Thu Dec 20, 2007 at 22:24

I was looking at OnPoint Technologies, the military's venture capital arm, and I noticed that the investment portfolio is dominated by battery technology firms and solar energy companies, including Nanosolar, which has huge buzz in the technology world.  Nanosolar is also backed by Google, and the company is shipping its first low cost solar panels this week.

I haven't seen rhetoric like this since the dotcom boom.

How to get hold of our product 

That's a difficult question.  Because we value the tens of thousands of inquiries we have received - yet our product is allocated so much in advance already.

Our product will be introduced into the market through a very small group of the most distinguished wholesalers there exist. 

For instance, our first 100,000 panels are set to go into a very small number of private commercial installations where we deploy them in fenced or otherwise secured environments.

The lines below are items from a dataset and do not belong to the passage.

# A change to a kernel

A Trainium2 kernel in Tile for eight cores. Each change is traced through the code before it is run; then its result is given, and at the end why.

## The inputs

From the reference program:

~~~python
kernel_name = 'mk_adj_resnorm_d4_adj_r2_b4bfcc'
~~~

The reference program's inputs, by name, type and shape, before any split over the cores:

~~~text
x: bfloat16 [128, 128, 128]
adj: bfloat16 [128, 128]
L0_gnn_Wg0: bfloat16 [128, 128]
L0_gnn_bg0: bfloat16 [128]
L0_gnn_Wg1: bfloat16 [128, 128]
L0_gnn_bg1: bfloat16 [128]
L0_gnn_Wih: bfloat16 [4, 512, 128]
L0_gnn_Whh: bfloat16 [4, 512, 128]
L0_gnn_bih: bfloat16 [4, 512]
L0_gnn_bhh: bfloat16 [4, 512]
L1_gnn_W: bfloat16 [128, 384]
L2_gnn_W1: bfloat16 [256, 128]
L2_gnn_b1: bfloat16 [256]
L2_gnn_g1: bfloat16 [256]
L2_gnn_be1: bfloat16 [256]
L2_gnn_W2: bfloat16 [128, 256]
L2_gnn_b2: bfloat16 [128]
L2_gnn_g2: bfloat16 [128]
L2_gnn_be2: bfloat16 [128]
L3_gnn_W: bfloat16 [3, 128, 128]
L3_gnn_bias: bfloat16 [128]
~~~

Focusing on a small number of non-public deployments simply makes everything so much easier for us to manage initially.  Plus this also has the benefit of allowing us to secure an additional period of proprietary protection for all the new and product features we have.

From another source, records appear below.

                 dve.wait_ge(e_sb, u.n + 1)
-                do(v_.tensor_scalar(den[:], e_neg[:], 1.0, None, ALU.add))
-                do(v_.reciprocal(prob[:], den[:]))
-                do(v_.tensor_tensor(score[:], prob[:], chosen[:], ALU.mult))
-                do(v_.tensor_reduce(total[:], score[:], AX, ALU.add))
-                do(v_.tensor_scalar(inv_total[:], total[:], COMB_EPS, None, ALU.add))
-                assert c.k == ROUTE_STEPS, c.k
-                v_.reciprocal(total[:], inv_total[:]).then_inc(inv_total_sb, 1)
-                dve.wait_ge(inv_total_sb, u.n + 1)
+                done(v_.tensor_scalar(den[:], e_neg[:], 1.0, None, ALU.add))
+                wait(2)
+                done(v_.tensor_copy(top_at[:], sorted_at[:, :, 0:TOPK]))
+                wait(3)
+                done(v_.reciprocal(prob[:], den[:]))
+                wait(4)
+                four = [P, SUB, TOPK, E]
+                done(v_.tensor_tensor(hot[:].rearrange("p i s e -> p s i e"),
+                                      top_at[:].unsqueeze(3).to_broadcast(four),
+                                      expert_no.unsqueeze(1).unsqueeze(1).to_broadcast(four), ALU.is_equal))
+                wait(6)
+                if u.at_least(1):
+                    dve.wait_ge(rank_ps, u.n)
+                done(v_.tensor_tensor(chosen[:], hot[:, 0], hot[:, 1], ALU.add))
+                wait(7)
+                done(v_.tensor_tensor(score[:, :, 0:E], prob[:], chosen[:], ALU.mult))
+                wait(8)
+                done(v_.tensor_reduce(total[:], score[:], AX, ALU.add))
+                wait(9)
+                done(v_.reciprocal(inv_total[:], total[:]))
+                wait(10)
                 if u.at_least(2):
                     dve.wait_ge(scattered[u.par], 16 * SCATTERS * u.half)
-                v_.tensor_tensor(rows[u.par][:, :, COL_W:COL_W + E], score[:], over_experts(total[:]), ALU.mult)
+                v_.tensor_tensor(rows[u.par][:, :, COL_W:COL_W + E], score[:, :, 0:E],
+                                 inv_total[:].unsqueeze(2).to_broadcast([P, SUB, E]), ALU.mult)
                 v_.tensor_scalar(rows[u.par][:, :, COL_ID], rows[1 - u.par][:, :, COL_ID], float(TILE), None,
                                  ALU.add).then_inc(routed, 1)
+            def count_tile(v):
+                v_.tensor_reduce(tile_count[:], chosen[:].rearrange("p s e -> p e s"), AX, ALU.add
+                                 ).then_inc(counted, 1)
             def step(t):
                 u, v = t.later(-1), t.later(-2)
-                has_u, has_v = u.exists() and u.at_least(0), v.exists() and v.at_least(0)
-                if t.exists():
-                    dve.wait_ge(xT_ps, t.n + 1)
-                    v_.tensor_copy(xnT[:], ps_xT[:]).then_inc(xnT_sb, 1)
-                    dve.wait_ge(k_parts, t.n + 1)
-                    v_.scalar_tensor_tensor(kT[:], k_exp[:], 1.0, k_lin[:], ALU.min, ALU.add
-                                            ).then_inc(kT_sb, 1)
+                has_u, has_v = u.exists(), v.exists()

All of the remainder of our 2008 product allocations are spoken for already too (for quite some time already in fact).  This means that if your local system integrator has not secured any quantities from us, which typically will be the case, the next opportunity is in 2009.

The CEO of Nanosolar, Martin Roscheisen, is truly a remarkable man.  I keep my eye on politics to the extent of pretty much everything else, but it's worth remembering that so much is possible and so much more is becoming possible every day.  We are only one piece of a very large cultural movement to recraft a more peaceful and just global society.